Mientras continuaba limpiándose la grasa, fijó la mirada en las cabezas de ganado. Parecían satisfechas, tranquilas. Sentimientos que Kyle no había experimentado prácticamente jamás.
Él siempre había sido una persona inquieta, pero si tenía que ser fiel a la verdad, tenía que reconocer que sus días más plácidos los había pasado en aquel rancho, recorriendo aquellas vastas hectáreas de tierra, montando a caballo o haciendo el amor con Sam. Siempre Sam. La madre de su hija.
Se había obligado a no acercarse a su casa porque imaginaba que madre e hija necesitaban tiempo para acostumbrarse a la nueva situación.

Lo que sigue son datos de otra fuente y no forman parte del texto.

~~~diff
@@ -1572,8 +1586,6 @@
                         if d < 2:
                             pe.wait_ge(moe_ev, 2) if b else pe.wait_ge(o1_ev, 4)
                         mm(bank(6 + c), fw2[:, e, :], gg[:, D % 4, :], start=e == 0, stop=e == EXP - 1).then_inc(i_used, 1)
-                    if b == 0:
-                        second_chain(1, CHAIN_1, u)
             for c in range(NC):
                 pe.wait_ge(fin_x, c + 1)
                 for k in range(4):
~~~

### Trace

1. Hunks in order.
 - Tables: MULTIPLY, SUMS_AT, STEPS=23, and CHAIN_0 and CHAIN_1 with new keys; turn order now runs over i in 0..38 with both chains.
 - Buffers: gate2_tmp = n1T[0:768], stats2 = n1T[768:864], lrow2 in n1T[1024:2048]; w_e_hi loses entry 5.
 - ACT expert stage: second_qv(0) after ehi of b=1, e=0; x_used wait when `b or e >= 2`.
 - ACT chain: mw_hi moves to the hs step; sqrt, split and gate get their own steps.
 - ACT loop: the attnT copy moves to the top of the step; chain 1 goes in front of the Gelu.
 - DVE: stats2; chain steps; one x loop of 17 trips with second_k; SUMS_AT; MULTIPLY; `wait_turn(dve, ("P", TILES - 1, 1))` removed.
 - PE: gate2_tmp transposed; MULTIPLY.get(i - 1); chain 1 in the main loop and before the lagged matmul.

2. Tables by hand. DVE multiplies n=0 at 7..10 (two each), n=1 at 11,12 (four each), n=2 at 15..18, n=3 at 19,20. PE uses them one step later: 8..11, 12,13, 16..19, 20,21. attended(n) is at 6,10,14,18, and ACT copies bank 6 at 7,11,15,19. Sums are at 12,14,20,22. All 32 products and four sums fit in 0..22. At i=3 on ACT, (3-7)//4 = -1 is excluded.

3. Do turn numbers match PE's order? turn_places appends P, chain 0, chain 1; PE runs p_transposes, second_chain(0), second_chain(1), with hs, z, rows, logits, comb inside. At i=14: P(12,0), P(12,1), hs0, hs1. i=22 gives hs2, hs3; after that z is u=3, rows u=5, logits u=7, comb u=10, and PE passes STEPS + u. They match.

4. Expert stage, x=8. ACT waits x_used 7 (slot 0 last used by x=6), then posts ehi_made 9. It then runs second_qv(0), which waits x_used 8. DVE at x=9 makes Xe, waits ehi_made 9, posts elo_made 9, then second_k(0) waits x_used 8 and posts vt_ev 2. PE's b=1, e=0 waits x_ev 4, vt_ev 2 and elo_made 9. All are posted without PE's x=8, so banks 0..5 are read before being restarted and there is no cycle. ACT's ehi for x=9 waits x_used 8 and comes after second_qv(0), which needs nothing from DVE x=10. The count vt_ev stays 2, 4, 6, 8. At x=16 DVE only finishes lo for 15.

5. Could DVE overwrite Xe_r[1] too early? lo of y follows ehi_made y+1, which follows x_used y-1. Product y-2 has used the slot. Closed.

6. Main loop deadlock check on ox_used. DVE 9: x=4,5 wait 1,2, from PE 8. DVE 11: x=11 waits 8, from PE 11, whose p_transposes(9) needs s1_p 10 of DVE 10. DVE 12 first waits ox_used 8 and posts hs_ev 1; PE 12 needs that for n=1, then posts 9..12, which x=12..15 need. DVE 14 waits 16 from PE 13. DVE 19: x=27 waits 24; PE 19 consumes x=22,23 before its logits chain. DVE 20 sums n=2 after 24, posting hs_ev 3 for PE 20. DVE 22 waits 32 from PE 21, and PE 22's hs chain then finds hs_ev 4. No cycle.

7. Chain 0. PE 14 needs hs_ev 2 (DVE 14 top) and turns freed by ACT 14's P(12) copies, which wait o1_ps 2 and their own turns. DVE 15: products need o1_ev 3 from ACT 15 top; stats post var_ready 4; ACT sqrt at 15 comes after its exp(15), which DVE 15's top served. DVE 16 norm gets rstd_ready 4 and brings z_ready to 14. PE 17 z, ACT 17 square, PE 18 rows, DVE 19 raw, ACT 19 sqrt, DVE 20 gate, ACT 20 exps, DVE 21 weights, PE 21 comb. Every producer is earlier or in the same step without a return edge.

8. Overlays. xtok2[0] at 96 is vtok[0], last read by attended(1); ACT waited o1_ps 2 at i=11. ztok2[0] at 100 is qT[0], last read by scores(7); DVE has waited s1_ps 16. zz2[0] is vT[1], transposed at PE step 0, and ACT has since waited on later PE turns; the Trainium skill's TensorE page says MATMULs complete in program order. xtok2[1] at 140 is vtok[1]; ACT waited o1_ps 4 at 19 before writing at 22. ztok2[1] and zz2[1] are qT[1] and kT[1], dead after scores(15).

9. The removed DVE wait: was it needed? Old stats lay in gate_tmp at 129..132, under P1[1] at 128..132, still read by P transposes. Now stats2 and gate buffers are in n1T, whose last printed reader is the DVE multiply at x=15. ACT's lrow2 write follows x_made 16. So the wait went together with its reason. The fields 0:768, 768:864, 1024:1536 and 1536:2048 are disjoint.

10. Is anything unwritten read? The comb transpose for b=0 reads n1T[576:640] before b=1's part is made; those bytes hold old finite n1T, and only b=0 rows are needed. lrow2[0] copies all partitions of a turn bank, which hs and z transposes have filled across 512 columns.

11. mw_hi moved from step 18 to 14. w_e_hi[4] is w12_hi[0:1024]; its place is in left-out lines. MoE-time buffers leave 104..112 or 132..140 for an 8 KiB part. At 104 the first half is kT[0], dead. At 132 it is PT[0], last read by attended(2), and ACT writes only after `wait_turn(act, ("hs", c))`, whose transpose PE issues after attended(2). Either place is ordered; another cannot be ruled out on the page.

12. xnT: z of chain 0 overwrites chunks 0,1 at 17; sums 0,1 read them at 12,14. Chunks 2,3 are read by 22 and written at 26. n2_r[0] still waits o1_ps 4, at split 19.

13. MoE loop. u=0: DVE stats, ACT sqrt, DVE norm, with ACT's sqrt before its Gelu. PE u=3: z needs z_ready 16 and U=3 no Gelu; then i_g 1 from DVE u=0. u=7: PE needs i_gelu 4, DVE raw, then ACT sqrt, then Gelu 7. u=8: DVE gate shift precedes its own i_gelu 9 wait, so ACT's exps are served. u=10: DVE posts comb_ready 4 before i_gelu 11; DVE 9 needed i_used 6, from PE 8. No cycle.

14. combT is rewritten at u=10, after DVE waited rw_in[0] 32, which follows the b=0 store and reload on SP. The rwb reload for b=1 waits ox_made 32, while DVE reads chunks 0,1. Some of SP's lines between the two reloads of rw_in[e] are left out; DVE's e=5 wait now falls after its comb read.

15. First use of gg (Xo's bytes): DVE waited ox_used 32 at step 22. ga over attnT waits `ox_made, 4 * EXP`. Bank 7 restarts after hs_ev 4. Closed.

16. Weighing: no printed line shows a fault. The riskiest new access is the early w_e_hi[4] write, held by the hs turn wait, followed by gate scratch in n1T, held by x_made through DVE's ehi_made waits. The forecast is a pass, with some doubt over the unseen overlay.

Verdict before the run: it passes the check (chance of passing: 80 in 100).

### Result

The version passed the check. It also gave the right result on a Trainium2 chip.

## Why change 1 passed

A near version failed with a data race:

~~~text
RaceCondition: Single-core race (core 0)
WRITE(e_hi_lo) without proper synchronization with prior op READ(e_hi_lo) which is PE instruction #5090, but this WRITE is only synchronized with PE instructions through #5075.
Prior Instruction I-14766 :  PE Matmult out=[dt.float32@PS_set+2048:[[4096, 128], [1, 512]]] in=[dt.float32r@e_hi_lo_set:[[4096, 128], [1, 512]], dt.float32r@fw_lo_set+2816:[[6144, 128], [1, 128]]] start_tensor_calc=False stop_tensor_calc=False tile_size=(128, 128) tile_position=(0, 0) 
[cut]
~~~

Y porque todavía no había sido capaz de olvidar la sencilla pregunta de su hija: «¿por qué no podéis casaros?». Tanto Sam como él habían esquivado la pregunta, pero había una parte de él, probablemente la que se sentía más culpable, que consideraba la sugerencia de Caitlyn con interés. Sam y él no estaban enamorados, ¿pero y qué? La mayoría de la gente se casaba por razones que tenían muy poco que ver con el amor. Ni siquiera tendrían que vivir juntos. Él podría ayudarlas económicamente, quedarse con ellas cuando estuviera en Wyoming… No, no funcionaría. Él quería estar cerca de su hija y no podía imaginarse a Sam yéndose a vivir a Minneapolis.